The data below holds the lines to copy: everything from the line containing "last = three_products(nc, c.bank[ring(b, s)][:, i" to the line containing "weight(b, d * 2", both ends included, set down exactly.

**** DATA RECORDS

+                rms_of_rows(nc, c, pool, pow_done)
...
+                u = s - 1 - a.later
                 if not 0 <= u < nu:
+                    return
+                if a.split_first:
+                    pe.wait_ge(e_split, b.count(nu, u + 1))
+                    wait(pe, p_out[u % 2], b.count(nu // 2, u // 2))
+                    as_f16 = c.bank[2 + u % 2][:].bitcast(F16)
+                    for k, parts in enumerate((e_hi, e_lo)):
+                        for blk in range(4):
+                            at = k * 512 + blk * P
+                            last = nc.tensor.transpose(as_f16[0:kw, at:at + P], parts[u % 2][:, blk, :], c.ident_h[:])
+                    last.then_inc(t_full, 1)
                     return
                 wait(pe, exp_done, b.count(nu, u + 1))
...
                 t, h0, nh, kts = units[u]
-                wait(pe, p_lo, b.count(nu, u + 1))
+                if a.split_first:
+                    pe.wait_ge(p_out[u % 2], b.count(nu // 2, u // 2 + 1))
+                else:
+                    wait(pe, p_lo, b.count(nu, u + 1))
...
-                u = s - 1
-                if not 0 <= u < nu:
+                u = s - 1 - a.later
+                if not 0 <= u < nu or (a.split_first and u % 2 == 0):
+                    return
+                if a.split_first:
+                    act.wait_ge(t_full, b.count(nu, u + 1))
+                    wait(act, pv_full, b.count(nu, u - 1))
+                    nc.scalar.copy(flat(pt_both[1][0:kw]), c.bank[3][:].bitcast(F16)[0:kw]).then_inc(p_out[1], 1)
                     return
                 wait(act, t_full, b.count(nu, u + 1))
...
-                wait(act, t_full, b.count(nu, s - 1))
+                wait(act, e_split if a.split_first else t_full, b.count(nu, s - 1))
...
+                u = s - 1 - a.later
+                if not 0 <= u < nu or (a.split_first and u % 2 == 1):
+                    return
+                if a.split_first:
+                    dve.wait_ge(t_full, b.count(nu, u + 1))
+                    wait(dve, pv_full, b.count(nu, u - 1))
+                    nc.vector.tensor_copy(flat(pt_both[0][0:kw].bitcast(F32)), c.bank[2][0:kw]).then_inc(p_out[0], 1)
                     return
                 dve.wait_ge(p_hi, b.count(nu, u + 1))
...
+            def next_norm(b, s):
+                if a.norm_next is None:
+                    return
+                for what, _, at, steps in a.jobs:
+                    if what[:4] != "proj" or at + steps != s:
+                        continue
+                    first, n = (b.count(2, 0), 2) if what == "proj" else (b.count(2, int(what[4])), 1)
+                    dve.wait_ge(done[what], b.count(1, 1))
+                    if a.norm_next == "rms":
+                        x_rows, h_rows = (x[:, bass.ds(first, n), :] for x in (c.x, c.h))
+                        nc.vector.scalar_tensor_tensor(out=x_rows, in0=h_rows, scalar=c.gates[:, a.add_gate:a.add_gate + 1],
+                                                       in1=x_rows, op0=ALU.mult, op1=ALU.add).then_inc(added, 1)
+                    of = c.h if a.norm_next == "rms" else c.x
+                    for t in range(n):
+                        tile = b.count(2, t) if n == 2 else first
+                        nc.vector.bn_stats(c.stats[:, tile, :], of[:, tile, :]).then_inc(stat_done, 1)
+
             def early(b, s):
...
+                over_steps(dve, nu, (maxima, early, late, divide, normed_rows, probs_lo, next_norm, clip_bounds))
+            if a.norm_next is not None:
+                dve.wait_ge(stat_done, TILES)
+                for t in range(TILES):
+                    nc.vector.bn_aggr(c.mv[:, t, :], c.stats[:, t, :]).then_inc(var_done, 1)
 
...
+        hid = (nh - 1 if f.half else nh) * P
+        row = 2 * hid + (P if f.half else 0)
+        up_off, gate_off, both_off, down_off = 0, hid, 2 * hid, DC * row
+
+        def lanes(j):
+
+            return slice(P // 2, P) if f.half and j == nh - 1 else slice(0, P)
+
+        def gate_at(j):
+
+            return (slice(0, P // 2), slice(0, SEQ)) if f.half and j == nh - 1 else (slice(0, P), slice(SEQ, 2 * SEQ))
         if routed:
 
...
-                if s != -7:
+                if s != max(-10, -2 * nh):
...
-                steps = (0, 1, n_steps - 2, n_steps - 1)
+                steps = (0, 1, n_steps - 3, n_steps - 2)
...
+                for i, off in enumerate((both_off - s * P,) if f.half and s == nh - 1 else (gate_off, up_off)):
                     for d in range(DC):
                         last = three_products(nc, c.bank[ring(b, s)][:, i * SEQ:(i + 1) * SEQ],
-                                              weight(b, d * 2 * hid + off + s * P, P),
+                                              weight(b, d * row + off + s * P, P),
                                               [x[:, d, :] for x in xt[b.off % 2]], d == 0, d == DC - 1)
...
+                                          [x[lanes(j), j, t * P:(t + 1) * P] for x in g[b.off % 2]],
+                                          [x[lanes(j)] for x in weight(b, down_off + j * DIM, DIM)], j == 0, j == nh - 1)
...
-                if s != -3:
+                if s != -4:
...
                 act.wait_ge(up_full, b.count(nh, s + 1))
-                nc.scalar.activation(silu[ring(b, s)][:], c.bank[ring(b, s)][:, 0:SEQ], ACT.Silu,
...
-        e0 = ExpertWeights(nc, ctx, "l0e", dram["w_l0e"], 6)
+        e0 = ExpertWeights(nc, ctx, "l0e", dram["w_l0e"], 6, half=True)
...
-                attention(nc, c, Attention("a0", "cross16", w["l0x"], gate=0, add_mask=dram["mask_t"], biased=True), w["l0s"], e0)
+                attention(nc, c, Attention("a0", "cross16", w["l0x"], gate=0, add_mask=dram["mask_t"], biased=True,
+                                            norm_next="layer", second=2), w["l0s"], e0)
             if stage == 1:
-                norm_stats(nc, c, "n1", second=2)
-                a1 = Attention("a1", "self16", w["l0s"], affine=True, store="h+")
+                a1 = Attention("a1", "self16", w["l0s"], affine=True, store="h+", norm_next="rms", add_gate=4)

********

WRITTEN ANSWER
                         last = three_products(nc, c.bank[ring(b, s)][:, i * SEQ:(i + 1) * SEQ],
-                                              weight(b, d * 2 * hid + off + s * P, P),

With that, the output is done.